Pelanor hat seine Plattform so aufgebaut, dass Claude zum Experten für die spezifische Cloud-Umgebung jedes Kunden wird. Anstatt nur Abrechnungsdaten anzuzeigen, bilden wird die Beziehungen zwischen Infrastrukturkosten und Geschäftsaktivitäten abgebildet. Dabei werden die Ausgaben mit Anwendungen, Funktionen, Teams und sogar einzelnen Nutzern verknüpft.
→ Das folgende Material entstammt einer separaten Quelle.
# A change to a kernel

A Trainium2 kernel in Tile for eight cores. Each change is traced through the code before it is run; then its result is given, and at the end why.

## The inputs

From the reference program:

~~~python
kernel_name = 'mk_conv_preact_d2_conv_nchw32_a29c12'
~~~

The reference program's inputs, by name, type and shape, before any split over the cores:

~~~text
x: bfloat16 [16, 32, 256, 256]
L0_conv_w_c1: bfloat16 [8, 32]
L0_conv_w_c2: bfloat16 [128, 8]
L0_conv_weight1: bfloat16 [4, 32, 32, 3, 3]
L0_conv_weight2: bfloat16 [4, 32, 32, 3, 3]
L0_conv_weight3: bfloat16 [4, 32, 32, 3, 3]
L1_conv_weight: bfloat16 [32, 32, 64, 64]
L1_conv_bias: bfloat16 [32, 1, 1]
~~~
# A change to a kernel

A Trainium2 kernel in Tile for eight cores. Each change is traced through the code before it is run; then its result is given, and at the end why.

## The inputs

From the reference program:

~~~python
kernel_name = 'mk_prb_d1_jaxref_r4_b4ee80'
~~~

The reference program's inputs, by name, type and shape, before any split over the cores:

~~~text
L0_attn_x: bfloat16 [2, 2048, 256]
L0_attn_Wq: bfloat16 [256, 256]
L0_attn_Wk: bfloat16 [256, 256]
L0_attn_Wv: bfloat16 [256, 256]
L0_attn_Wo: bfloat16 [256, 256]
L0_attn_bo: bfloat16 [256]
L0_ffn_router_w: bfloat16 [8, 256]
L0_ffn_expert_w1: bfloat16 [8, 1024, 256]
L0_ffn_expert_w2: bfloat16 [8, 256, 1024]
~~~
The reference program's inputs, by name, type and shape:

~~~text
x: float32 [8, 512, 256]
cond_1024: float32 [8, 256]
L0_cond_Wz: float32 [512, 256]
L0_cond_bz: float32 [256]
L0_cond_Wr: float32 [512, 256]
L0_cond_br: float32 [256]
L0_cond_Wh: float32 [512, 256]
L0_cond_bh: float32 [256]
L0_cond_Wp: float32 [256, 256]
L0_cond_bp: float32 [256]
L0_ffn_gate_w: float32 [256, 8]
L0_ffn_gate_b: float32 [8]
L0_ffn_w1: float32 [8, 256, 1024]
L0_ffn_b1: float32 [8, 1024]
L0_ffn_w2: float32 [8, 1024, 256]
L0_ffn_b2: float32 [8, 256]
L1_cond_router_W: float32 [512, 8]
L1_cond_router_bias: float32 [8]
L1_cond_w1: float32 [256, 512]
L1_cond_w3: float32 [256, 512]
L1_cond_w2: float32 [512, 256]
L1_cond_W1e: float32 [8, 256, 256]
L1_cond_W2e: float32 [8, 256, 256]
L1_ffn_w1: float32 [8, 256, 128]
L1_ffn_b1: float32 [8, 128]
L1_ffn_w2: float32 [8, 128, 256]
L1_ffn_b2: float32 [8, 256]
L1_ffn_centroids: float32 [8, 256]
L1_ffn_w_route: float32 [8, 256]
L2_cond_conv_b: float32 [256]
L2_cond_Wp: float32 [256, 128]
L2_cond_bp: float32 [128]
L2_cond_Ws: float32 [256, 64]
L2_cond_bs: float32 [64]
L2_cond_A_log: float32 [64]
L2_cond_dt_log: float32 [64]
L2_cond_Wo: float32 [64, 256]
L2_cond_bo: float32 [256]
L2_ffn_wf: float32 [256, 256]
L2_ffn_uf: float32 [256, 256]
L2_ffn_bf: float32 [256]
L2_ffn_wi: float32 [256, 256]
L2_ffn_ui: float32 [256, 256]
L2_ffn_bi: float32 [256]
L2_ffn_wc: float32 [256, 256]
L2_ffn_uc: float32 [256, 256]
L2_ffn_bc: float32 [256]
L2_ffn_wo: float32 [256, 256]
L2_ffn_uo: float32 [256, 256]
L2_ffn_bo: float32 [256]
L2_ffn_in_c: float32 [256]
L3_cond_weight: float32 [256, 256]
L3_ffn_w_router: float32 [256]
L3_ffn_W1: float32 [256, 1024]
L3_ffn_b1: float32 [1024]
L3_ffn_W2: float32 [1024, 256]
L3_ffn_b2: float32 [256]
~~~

So kann Claude Fragen beantworten wie diese: „Warum sind unsere Datenbankkosten letzten Dienstag um 40 % gestiegen?“. Denn Claude verfolgt den Anstieg durch spezifische Microservices nach, identifiziert die auslösenden Codeänderungen und findet sogar den verantwortlichen Entwickler. Die Nutzer können dann mit Folgefragen tiefer recherchieren und so Wochen manueller Untersuchungen in eine unmittelbare, natürliche Konversation verwandeln.
Über das Beantworten von Fragen hinaus überwacht Claude automatisch Kostenanomalien und erstellt detaillierte Erklärungen, ohne dazu aufgefordert werden zu müssen. Bei Kostenspitzen erhalten die Kunden klare Berichte, die genau erklären, was geschehen ist, warum und wen man kontaktieren sollte – die manuelle Ursachenanalyse entfällt.
Der kommende Agent Composer geht noch weiter. Er ermöglicht es den Nutzern, eine individuelle Überwachung zu erstellen, indem sie in einfacher Sprache beschreiben, was sie möchten: „Benachrichtige mich, wenn die Kosten eines Kunden 30 % des Umsatzes überschreiten“ oder „Beobachte die Einführung neuer Services in den Engineering-Teams.“
Die Transformation für Pelanors Kunden war dramatisch. Finanzteams können Kosten nun spezifischen Geschäftsergebnissen zuordnen, Entwickler sehen die tatsächlichen Kostenauswirkungen ihres Codes, und Führungskräfte treffen fundierte Entscheidungen über Infrastrukturinvestitionen. All das durch simple Gespräche mit Claude.
Dieser Wandel von statischen Dashboards zu intelligenter Analyse hat Pelanors schnelles Wachstum angetrieben. In nur sechs Monaten erzielte das Unternehmen eine Verzehnfachung seines Kundenstamms und wuchs von 5 auf 50 Kunden, darunter Unternehmen, Behörden und börsennotierten Gesellschaften.
Tatsächlich machen Claude-gestützte Funktionen fast die Hälfte des Neugeschäfts aus, abhängig davon, was die Interessenten bei ihren Evaluierungen priorisieren.
Pelanor hat eine Zukunft vor Augen, in der Kostenmanagement automatisch durch intelligente Agenten erfolgt. Ihr Agent Composer, der im August gelauncht wird, soll es den Kunden ermöglichen, Überwachungsziele in einfacher Sprache zu definieren und Claude die vollständige Automatisierung erstellen zu lassen.
Während Pelanor weiter skaliert, wird Claude noch wichtiger. Der Agent Composer wird Claude Opus für die Erstellung komplexer Workflows nutzen, dann schnellere Modelle wie Haiku für die Echtzeit-Ausführung. Diese Partnerschaft war grundlegend für Pelanors Wachstum und wird sich vertiefen, während sie die Art und Weise transformieren, wie Unternehmen Cloud-Kosten verstehen und verwalten.